## SOURCE MATERIAL
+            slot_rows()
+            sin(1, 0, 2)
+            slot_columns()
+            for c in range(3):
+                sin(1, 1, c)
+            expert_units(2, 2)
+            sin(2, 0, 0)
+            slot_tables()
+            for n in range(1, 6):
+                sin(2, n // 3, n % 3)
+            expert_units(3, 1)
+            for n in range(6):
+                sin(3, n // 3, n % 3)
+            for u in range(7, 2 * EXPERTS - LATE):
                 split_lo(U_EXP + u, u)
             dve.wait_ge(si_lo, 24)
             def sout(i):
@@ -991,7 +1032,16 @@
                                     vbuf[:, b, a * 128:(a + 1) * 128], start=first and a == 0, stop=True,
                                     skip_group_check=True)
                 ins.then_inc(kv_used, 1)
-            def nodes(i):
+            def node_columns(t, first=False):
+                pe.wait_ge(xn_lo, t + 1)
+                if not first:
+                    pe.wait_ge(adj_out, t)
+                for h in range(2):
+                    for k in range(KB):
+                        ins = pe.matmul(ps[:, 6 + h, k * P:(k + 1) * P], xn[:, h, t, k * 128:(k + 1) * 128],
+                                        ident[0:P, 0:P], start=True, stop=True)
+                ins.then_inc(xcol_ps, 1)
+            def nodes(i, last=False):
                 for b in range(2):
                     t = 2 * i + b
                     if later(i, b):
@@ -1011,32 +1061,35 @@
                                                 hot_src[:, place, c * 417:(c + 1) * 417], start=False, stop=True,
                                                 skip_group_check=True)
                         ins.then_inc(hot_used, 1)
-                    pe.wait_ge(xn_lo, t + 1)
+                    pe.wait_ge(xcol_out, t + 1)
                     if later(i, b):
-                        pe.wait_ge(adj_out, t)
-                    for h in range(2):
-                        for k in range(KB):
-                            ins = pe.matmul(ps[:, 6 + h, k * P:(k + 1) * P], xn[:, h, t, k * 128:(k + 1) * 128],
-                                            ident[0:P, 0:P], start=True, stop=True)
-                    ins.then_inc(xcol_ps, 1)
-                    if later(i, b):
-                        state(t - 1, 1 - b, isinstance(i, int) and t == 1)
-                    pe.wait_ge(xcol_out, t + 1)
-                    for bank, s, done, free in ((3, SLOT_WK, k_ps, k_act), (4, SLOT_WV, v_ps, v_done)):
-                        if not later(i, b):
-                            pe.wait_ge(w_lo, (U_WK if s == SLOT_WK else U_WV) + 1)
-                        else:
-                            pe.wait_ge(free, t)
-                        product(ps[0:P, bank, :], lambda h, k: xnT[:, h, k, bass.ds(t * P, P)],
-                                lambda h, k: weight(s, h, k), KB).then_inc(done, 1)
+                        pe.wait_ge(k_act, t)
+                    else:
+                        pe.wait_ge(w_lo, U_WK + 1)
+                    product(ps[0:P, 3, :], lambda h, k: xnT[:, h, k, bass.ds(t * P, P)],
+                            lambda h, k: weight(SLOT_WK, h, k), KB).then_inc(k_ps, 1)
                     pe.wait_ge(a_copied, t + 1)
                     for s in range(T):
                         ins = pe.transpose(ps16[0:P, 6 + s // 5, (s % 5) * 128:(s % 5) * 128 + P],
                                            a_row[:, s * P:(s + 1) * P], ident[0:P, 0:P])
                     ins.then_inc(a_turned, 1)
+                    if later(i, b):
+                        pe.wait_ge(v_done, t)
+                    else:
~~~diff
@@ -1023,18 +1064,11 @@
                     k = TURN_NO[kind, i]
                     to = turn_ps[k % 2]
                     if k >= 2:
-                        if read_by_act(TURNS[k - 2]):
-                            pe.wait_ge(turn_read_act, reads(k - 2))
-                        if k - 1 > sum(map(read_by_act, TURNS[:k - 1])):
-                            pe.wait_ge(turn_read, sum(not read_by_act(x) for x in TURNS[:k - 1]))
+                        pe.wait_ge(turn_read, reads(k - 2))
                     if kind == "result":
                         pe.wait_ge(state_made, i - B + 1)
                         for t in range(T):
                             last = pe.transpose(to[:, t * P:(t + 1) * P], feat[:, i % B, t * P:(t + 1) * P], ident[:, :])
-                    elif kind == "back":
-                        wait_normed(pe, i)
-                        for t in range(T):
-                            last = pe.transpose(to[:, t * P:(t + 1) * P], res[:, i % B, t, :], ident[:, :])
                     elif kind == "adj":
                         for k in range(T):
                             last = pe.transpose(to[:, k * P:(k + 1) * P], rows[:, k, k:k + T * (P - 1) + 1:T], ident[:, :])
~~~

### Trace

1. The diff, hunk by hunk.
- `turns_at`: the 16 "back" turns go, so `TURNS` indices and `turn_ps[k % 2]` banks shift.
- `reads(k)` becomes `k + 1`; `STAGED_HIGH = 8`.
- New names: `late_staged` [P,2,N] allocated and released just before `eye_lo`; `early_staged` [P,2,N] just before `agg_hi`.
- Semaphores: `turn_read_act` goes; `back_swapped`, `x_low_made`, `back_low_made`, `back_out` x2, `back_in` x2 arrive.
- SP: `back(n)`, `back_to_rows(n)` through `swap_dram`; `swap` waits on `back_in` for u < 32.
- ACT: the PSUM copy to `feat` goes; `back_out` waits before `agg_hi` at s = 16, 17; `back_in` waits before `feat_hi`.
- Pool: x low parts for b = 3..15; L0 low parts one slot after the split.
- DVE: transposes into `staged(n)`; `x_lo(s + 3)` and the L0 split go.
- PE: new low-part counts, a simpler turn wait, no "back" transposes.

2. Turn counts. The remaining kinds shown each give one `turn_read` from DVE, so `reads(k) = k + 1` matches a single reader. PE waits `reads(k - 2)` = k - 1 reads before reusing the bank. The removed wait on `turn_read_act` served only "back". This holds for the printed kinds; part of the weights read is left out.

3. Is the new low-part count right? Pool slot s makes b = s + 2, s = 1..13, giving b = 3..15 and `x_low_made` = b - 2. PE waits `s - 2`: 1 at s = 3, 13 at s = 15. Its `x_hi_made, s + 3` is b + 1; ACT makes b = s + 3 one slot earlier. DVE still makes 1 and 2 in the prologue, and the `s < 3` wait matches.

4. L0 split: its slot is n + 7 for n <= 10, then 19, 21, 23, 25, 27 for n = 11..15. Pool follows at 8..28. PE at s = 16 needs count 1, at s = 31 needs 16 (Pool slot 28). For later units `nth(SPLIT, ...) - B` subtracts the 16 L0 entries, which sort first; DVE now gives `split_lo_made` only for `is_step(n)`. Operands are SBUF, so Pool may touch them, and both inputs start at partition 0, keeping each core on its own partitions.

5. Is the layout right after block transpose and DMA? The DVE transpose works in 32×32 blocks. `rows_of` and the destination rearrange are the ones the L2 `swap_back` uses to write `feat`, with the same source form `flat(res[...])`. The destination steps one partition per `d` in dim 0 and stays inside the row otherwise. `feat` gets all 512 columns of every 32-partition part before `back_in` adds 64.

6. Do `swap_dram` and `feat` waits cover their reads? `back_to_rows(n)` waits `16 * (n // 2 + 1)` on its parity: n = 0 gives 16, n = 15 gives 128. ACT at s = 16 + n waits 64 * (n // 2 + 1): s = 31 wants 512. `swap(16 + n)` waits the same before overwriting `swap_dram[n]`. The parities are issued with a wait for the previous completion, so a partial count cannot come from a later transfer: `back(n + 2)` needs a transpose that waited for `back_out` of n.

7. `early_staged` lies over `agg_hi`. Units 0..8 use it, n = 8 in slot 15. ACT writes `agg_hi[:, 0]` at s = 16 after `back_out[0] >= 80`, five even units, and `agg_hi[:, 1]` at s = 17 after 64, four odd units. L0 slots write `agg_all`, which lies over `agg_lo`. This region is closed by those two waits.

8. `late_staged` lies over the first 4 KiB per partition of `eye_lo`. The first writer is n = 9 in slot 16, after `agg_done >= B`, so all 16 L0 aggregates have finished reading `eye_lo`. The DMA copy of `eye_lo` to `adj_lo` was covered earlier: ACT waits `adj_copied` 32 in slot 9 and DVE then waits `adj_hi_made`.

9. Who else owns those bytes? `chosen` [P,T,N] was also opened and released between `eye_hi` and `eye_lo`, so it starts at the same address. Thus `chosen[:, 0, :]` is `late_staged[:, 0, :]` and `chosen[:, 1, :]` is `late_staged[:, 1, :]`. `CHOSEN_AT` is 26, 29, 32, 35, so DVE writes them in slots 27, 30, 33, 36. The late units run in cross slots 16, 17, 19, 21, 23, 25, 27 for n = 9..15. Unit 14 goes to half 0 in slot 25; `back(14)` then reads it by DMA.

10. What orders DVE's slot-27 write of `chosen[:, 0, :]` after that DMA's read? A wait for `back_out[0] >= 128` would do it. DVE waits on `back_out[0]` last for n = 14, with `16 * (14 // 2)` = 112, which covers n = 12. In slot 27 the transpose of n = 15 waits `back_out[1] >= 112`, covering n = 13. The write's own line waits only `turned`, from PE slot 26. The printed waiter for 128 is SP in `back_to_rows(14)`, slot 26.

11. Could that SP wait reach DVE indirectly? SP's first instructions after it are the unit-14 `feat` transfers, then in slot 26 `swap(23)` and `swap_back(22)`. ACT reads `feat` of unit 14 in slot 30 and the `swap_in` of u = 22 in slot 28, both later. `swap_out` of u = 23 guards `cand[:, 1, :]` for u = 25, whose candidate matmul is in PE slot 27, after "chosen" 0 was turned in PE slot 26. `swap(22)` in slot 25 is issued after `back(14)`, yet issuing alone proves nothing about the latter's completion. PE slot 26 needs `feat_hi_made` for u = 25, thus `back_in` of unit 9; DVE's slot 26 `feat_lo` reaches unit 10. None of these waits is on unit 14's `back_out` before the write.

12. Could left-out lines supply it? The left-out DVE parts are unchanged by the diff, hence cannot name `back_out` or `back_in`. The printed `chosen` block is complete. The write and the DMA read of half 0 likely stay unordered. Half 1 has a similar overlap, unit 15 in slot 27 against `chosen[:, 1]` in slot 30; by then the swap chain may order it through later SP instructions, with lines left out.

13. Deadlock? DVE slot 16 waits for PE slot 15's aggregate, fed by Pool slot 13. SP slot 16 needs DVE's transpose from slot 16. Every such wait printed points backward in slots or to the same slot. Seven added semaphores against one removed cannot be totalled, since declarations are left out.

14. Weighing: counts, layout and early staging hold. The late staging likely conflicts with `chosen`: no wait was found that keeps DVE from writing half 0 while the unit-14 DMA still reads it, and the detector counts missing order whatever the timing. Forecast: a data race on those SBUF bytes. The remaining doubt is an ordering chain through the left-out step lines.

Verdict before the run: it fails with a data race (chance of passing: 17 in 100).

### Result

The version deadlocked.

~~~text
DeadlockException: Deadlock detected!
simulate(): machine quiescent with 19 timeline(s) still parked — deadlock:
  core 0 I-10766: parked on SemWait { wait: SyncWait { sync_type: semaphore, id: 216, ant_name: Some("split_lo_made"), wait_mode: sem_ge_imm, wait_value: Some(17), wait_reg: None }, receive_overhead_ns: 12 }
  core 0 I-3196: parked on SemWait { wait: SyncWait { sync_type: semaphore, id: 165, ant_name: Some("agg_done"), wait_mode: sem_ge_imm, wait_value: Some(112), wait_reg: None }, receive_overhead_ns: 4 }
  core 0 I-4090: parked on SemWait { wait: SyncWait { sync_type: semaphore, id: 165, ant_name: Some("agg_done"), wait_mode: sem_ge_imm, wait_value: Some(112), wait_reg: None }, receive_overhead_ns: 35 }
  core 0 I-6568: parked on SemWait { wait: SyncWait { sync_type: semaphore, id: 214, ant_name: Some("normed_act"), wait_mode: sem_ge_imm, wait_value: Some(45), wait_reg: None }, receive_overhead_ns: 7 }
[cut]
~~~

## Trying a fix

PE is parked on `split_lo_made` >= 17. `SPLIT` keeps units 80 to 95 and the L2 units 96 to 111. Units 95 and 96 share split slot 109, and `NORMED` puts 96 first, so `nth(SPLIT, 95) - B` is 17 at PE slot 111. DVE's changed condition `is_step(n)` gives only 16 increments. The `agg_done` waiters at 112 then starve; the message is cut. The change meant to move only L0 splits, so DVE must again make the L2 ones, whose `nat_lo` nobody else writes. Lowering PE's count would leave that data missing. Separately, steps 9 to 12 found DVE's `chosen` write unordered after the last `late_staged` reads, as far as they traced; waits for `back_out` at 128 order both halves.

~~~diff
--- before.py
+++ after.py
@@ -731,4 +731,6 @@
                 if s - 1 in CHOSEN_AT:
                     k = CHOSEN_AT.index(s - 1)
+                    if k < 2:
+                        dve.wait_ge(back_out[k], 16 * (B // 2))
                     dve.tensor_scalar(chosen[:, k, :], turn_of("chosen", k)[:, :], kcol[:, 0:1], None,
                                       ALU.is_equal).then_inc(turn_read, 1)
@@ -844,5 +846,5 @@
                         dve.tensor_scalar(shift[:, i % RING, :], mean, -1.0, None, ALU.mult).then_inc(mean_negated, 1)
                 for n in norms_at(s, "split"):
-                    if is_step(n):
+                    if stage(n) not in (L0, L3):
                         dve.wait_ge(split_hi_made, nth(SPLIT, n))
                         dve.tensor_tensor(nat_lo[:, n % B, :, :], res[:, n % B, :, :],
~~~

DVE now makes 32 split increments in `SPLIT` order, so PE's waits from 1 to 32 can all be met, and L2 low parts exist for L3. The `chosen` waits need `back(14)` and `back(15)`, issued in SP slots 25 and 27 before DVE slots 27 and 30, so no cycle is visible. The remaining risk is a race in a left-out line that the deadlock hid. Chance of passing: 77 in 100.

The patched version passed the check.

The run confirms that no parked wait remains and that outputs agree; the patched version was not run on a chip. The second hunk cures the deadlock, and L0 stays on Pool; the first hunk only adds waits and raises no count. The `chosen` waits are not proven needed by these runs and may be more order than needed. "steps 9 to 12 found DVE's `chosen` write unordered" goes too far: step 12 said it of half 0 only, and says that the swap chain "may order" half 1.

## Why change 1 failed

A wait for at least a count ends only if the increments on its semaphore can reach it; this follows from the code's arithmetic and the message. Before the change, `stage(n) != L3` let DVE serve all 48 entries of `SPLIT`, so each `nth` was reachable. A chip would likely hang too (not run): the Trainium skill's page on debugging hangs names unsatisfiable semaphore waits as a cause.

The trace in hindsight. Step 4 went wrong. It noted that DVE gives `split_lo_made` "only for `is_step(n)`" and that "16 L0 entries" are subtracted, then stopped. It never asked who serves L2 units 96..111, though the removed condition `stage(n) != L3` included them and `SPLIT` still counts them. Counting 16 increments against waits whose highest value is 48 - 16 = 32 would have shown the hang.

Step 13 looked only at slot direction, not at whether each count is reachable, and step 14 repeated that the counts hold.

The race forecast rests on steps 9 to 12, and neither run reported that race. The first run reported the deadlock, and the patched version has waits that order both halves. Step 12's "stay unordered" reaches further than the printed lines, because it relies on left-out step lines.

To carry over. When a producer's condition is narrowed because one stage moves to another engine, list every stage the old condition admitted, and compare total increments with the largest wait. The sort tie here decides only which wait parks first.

## TASK DETAILS
Beginning with the line containing "10. What orders" in the material above, copy every line exactly until you have copied the line containing "11. Could that".

## EXERCISE RESPONSE
10. What orders DVE's slot-27 write of `chosen[:, 0, :]` after that DMA's read? A wait for `back_out[0] >= 128` would do it. DVE waits on `back_out[0]` last for n = 14, with `16 * (14 // 2)` = 112, which covers n = 12. In slot 27 the transpose of n = 15 waits `back_out[1] >= 112`, covering n = 13. The write's own line waits only `turned`, from PE slot 26. The printed waiter for 128 is SP in `back_to_rows(14)`, slot 26.

11. Could that SP wait reach DVE indirectly? SP's first instructions after it are the unit-14 `feat` transfers, then in slot 26 `swap(23)` and `swap_back(22)`. ACT reads `feat` of unit 14 in slot 30 and the `swap_in` of u = 22 in slot 28, both later. `swap_out` of u = 23 guards `cand[:, 1, :]` for u = 25, whose candidate matmul is in PE slot 27, after "chosen" 0 was turned in PE slot 26. `swap(22)` in slot 25 is issued after `back(14)`, yet issuing alone proves nothing about the latter's completion. PE slot 26 needs `feat_hi_made` for u = 25, thus `back_in` of unit 9; DVE's slot 26 `feat_lo` reaches unit 10. None of these waits is on unit 14's `back_out` before the write.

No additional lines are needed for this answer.